EpiModel / EpiABC

Approximate Bayesian Computation for EpiModel on High-Performance Computing Clusters
3 stars 2 forks source link

EpiABC Posterior Performance #10

Open andsv2 opened 5 years ago

andsv2 commented 5 years ago

When running EpiABC to estimate EpiModel parameters, EpiABC produce sample posteriors whose mean accurately hits target statistics. However, when using estimated model parameters, EpiModel has not been able to replicate this performance in practice, e.g. fails to achieve equilibrium within a prespecified time frame.
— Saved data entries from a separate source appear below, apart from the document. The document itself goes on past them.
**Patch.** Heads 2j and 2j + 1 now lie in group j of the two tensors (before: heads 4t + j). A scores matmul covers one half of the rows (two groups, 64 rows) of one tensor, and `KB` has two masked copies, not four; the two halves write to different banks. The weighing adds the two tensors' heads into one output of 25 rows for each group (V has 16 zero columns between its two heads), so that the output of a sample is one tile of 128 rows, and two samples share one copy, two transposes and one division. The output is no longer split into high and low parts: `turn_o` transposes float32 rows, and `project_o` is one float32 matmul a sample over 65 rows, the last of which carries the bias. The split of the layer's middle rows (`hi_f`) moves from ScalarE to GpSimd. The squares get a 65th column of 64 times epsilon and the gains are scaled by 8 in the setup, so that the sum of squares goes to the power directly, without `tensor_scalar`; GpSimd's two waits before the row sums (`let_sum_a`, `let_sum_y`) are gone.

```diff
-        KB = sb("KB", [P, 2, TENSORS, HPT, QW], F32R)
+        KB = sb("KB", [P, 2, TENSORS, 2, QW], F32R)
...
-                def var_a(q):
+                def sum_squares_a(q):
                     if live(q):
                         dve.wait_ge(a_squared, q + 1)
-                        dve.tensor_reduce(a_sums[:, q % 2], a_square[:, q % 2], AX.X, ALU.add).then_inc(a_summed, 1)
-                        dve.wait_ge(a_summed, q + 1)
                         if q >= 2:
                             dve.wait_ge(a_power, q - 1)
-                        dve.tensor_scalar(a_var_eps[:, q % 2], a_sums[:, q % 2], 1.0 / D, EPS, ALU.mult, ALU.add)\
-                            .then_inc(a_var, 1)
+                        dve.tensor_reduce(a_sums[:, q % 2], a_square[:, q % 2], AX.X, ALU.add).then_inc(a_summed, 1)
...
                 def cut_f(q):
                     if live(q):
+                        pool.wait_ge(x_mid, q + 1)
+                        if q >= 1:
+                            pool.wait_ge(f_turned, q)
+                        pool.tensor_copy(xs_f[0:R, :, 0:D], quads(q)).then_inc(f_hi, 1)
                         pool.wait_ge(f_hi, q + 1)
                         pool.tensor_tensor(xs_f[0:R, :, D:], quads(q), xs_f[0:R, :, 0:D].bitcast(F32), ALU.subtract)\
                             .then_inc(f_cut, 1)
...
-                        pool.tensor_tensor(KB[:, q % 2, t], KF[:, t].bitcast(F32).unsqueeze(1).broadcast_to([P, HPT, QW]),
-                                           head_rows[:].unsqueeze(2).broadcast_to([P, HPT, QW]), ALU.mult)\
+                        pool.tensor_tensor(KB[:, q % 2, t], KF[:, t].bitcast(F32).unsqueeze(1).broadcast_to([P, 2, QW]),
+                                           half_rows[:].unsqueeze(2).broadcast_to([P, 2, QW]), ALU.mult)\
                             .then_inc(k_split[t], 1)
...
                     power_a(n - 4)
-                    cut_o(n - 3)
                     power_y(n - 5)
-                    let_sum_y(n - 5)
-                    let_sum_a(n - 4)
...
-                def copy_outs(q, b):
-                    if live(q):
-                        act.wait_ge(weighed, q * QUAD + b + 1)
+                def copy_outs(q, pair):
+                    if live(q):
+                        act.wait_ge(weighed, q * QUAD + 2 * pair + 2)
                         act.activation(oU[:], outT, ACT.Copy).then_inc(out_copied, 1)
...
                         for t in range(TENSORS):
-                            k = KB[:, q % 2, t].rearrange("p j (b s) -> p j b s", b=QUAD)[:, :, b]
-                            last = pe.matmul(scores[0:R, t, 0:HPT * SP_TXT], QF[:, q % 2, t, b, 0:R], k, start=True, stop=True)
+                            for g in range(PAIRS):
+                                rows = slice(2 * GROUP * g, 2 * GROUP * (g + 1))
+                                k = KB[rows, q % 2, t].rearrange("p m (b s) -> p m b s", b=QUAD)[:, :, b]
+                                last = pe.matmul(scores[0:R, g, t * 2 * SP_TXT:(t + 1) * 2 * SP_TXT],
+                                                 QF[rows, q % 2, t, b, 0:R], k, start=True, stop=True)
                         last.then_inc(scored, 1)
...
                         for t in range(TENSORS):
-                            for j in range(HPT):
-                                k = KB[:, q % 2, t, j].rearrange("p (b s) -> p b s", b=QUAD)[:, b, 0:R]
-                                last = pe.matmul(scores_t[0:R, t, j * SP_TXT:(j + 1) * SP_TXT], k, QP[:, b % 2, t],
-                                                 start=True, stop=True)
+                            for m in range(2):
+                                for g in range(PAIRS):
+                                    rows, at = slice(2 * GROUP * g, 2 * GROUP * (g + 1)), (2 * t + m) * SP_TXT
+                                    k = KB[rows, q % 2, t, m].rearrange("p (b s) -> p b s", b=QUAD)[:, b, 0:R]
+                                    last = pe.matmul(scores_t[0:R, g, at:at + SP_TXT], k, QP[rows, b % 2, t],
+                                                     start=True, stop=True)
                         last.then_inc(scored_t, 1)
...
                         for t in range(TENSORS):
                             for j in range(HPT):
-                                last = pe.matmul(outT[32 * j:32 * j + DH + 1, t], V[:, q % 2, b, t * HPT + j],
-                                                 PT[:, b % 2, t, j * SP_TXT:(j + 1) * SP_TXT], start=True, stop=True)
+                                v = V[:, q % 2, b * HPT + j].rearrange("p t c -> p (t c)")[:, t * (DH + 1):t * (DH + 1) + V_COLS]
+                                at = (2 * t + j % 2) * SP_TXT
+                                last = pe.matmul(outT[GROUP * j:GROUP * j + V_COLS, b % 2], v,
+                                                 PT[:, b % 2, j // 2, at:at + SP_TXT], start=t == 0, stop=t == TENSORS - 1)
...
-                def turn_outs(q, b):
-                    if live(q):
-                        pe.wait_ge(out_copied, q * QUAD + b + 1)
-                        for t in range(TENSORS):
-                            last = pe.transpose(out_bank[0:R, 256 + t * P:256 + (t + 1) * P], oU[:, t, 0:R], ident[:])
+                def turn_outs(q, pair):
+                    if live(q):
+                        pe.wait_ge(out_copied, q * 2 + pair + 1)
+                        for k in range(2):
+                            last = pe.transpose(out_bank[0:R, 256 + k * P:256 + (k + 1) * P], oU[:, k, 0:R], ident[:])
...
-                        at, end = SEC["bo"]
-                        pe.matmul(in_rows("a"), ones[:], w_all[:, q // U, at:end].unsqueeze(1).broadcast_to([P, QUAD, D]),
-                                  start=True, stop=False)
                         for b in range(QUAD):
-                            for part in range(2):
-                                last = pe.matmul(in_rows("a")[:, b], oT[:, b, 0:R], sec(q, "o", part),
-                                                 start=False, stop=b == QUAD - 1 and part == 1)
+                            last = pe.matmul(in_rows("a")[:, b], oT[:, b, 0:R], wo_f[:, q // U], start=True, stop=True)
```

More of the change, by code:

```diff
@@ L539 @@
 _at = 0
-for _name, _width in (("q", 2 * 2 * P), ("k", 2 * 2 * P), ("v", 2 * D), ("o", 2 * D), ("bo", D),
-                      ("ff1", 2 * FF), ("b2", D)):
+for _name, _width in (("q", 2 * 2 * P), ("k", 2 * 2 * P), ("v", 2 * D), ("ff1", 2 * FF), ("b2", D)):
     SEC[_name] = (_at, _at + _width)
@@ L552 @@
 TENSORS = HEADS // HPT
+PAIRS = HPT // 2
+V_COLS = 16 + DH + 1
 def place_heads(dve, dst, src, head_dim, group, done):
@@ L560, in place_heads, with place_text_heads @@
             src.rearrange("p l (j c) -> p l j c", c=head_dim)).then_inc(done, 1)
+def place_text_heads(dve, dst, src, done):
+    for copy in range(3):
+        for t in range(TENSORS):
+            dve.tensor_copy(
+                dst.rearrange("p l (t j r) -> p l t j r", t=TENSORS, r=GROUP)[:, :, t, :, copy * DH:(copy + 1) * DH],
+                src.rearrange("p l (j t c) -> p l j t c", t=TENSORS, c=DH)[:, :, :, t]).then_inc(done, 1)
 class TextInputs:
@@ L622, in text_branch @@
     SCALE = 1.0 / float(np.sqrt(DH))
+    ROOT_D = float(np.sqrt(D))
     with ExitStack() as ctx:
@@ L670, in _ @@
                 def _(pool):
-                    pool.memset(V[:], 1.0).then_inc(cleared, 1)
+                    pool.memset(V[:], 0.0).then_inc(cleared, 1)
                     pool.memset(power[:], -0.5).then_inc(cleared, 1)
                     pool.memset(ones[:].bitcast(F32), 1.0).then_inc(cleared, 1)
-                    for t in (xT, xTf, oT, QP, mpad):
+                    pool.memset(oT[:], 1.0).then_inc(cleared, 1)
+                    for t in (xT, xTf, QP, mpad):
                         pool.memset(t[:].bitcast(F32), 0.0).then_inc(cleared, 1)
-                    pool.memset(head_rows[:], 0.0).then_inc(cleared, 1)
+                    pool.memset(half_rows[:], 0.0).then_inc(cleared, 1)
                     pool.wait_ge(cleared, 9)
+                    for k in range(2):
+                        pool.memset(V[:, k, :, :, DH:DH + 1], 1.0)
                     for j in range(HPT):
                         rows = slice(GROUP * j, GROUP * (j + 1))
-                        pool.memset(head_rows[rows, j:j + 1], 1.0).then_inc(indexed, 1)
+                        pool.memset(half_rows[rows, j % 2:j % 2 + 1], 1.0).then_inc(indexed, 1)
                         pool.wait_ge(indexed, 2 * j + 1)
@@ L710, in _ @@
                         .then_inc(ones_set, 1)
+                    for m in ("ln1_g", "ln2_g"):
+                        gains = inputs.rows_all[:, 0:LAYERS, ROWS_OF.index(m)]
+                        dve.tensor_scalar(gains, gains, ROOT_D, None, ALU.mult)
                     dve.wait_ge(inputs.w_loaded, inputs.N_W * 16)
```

andsv2 commented 5 years ago

Solution 1: Estimate parameters attuned to HIV prevalence and STI rates separately; i.e. f_1 and f_2 are two separate ABC processes targeting 10.86 and 0.26 respectively. Result: Convergence issues for HIV prevalence. Low HIV prevelance when using rates estimated from STI target stats only.

andsv2 commented 5 years ago

Solution 2: Change estimation algorithm from Lenormand to Drovandi. The Lenormand method attempts to filter posterior through waves, settling on a final sample posterior when proportion of new candidate particles falls below a pre-set threshold. The Drovandi method instead advances through steps using a pre-specified tolerance level (difference between simulated and sample data). Result: Drovandi method produces "similar" results to that of Lenormand.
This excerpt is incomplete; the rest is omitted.